Yet many farmers use silage analysis results reactively — only when performance disappoints — rather than as a tool to build the ration from the outset. Getting the analysis done immediately after clamping (or at least before feeding begins) and using the numbers to formulate the ration is one of the highest-return management actions on any feeding system.
What each figure means
Dry Matter (DM %)
The percentage of the sample that is solid material — everything except water.
1st cut typical
28–35%
2nd cut typical
22–30%
Good result
30–34%
Watch out
Below 20% or above 40%
Very wet silage (low DM) loses effluent and nutrients. Very dry silage can heat and cause secondary fermentation. First cut is usually drier than second cut.

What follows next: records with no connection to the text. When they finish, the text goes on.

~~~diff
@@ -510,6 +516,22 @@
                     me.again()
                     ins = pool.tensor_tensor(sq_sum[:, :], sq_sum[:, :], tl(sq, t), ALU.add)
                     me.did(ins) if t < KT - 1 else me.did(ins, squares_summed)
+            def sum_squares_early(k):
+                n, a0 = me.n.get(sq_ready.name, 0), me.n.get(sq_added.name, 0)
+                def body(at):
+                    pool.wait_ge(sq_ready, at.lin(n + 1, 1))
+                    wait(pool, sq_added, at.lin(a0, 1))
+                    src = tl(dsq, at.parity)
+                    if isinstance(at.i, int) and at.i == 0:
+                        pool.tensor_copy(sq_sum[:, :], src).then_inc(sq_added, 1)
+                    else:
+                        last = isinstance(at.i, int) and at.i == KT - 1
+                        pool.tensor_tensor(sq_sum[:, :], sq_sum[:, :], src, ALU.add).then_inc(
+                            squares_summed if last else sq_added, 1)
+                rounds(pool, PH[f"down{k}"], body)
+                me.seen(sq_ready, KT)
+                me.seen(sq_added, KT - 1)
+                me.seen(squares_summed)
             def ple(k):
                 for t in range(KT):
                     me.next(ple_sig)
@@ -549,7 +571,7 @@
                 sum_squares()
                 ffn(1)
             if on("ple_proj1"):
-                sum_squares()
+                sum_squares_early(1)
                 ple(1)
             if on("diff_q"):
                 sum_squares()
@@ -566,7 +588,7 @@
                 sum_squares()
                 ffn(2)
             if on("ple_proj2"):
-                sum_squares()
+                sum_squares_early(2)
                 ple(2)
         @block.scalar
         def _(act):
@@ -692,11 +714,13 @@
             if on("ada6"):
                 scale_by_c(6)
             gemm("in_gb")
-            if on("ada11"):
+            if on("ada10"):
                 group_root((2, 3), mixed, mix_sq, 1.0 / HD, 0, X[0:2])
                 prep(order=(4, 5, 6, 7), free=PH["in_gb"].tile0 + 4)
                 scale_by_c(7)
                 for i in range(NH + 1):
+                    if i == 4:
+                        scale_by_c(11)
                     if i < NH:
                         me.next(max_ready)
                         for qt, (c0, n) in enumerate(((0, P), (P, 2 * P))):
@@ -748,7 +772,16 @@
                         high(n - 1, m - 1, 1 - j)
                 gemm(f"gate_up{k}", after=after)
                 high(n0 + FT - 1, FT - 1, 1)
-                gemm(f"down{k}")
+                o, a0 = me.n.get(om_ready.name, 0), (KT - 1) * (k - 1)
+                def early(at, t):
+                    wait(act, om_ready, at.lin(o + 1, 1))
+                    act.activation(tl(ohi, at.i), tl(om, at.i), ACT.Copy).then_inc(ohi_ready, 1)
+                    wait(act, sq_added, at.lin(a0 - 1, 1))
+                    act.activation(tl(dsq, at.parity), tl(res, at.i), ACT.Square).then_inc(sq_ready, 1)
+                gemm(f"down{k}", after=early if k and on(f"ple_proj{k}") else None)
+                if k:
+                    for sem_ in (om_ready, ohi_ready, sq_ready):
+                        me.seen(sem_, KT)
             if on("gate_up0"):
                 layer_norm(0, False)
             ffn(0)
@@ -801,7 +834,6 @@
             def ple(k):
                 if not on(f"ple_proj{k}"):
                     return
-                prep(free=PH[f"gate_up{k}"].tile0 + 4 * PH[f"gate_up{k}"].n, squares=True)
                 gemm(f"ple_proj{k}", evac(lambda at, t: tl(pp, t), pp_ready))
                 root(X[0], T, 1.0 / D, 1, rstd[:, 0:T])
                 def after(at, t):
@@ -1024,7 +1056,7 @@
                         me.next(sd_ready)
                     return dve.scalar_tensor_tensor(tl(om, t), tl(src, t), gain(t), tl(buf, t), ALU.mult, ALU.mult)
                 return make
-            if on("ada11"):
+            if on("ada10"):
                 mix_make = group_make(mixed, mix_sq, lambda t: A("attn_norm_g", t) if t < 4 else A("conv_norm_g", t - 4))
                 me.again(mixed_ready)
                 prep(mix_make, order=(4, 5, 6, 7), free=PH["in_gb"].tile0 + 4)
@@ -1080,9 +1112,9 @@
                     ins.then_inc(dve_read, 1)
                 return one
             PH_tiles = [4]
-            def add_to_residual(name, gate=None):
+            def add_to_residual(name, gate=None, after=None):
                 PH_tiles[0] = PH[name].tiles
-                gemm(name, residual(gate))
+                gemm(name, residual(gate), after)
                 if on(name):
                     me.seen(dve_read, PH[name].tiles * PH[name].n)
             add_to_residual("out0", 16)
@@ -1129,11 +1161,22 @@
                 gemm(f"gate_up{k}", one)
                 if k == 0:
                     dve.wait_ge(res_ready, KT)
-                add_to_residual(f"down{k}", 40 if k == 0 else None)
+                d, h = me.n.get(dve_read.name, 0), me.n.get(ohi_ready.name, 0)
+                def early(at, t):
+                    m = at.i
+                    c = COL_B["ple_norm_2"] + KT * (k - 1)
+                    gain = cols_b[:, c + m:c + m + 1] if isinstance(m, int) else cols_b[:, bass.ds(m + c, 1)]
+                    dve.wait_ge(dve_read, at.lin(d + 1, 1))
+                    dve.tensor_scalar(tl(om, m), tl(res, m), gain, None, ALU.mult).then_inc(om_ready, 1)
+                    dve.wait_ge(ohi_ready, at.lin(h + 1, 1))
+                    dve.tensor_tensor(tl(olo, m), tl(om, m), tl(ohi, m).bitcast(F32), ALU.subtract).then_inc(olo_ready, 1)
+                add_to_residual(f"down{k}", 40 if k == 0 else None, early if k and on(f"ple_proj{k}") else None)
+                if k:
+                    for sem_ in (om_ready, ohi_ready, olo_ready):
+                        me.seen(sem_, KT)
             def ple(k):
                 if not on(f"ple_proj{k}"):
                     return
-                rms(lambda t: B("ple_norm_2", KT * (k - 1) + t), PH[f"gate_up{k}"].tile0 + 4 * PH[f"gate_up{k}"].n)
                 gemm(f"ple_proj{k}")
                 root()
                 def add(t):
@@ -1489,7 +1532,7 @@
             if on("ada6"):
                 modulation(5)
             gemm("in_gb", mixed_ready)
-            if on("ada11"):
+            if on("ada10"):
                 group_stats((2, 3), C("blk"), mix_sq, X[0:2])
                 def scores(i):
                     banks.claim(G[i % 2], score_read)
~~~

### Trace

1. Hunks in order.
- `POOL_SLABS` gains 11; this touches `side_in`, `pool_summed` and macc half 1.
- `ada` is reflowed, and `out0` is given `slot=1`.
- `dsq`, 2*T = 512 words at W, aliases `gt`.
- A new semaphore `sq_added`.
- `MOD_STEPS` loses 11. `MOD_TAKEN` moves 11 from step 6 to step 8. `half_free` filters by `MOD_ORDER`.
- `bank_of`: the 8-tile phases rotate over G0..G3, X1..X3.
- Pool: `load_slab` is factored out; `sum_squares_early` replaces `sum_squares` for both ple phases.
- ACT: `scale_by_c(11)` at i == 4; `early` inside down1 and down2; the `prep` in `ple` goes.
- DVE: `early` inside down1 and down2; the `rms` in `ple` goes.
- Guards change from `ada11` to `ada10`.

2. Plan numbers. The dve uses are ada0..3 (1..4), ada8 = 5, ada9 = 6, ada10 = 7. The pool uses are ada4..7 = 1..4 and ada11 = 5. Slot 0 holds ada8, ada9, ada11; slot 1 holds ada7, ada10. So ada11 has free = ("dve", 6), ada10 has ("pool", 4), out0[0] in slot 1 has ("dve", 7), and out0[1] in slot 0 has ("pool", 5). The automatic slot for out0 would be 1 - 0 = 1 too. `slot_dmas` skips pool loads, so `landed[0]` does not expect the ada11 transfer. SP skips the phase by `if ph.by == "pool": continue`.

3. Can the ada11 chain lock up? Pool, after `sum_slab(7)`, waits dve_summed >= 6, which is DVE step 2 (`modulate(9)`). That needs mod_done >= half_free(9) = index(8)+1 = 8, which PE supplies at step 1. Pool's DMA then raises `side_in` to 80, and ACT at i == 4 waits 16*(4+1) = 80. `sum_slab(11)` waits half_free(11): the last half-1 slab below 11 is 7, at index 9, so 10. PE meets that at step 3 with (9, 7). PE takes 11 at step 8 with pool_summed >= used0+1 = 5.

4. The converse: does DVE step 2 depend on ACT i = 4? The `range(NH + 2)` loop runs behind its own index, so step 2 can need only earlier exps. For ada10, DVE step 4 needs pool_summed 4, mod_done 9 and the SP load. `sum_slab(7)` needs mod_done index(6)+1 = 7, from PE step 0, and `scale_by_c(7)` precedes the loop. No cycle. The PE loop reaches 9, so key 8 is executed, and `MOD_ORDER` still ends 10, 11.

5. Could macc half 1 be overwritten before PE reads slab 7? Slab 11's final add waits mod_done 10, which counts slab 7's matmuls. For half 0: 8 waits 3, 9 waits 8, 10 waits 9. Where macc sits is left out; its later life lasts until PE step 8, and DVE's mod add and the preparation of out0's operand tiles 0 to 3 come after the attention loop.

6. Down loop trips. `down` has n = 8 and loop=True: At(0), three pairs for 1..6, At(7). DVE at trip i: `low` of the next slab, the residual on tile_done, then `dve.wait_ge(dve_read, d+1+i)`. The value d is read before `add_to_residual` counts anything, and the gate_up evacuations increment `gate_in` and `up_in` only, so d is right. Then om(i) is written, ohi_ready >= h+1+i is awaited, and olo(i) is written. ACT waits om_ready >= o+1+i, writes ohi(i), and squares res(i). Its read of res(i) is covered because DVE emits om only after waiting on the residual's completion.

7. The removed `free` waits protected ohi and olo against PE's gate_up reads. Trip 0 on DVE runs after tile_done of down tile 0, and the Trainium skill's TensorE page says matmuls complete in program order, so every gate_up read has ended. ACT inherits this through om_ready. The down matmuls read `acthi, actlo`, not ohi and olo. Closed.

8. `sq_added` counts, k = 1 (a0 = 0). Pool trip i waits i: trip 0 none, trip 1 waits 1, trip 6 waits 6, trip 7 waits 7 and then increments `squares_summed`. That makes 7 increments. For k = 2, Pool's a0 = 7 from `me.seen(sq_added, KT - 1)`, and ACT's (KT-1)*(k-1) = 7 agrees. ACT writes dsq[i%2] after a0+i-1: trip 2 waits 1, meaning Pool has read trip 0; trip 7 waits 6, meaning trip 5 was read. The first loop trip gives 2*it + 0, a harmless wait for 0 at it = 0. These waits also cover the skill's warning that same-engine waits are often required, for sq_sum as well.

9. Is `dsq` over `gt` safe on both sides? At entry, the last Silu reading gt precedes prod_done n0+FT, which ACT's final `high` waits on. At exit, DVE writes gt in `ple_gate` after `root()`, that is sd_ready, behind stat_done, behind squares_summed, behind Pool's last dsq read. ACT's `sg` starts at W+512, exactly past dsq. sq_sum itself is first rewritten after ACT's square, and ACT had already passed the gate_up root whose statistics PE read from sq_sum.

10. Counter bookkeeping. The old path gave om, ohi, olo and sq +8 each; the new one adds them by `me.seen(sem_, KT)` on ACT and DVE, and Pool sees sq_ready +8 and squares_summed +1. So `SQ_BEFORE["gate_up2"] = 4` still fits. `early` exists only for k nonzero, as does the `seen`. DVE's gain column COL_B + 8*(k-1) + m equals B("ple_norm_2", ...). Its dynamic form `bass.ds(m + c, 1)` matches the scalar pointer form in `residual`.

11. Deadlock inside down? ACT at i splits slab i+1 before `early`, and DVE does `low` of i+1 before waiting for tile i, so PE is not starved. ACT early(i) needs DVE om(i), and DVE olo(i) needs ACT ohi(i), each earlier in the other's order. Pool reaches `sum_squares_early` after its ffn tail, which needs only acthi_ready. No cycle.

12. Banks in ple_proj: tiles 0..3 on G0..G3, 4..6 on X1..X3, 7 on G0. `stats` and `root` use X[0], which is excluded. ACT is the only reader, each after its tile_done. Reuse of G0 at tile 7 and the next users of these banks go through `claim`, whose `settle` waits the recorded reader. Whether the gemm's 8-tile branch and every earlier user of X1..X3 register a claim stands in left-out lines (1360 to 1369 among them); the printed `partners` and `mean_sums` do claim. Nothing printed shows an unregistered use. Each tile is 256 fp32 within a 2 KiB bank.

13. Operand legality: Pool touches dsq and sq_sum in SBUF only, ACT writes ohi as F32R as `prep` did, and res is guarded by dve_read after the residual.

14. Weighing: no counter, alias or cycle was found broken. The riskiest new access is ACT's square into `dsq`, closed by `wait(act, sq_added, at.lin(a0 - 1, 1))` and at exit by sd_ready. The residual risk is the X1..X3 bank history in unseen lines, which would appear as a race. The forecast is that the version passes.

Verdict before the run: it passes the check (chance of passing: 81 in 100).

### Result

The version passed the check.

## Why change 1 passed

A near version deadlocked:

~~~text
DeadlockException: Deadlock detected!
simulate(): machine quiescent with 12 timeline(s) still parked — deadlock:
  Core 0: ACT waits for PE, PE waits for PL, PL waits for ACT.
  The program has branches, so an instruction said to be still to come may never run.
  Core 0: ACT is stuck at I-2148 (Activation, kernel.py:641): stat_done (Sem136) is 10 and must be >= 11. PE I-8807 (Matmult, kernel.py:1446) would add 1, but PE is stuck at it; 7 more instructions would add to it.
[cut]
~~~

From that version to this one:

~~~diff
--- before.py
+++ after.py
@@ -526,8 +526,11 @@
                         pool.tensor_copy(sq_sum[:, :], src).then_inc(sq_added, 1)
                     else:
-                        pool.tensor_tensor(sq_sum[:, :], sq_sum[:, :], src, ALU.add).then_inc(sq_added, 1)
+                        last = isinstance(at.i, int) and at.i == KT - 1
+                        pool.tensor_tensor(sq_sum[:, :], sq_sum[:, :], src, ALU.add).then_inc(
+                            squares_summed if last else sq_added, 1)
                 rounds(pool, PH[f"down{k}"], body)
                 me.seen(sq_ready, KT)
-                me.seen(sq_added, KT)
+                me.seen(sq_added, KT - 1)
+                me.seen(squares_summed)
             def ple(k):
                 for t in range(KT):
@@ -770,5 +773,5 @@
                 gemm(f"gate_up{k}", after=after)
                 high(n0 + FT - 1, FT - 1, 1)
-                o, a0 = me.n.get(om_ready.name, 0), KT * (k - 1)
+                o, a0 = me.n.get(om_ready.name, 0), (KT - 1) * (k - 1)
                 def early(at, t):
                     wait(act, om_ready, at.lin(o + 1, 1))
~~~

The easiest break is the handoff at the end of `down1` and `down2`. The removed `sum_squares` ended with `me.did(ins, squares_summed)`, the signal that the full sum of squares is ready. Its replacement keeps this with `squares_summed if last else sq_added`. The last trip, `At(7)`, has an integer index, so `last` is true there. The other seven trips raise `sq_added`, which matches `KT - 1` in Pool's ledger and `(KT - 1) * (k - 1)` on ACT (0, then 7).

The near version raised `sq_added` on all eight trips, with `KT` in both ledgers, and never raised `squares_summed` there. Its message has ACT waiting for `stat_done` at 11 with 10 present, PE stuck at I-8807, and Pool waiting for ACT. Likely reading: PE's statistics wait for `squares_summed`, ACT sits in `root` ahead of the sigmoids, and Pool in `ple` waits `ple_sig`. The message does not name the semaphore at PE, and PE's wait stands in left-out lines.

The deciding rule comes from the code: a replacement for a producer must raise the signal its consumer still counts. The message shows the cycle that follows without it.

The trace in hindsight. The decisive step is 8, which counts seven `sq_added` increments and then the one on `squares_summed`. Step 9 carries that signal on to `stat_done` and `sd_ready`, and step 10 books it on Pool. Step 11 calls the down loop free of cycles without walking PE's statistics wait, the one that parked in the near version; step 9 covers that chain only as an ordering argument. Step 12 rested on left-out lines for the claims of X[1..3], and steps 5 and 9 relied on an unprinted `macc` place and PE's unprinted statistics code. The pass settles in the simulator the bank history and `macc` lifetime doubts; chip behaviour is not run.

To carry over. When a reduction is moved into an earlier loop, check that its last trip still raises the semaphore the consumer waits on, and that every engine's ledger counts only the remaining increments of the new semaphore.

Metabolisable Energy (ME, MJ/kg DM)
The energy available to the animal after digestive losses. The single most important number on the report.
1st cut typical
10.0–11.2
2nd cut typical
10.5–11.5
Good result
11.0+
Watch out
Below 9.5
ME is calculated from D-value. Every 0.5 MJ/kg DM increase in ME is roughly equivalent to 1 kg of concentrate per cow per day in a dairy ration.
D-value (%)
Digestibility of organic matter — the percentage of the organic fraction the animal can digest.
1st cut typical
65–72
2nd cut typical
68–75
Good result
70+
Watch out
Below 63
D-value is closely related to ME: D-value ÷ 10 × 1.5 ≈ ME. D-value falls rapidly as the grass matures past the early heading stage — cutting date is the single biggest influence.
Crude Protein (CP %)
Total nitrogen content × 6.25. Includes both true protein and non-protein nitrogen (NPN).
1st cut typical
12–16%
2nd cut typical
14–18%
Good result
14–16%
Watch out
Below 10% or above 20%
Very high CP (>18%) in second cuts from heavily fertilised swards often contains a lot of NPN (ammonia), which has less feeding value than true protein. Check the ammonia N figure alongside CP.
pH
The acidity of the silage. Lower pH means better fermentation and preservation.
1st cut typical
3.7–4.2
2nd cut typical
3.7–4.2
Good result
Below 4.0
Watch out
Above 4.5
Dry silage naturally achieves adequate preservation at a higher pH. Wet silage (below 25% DM) needs pH below 4.0 to be stable. A high pH on wet silage indicates poor fermentation.
Ammonia N (% of total N)
The proportion of total nitrogen present as ammonia — an indicator of how much protein has broken down during fermentation.
1st cut typical
Aim <7%
2nd cut typical
Aim <7%
Good result
Below 7%
Watch out
Above 15%
High ammonia N means protein has been degraded to a less useful form. It increases the pH required for stability, contributes to poor palatability, and is often caused by delayed wilting, soil contamination, or slow clamp filling.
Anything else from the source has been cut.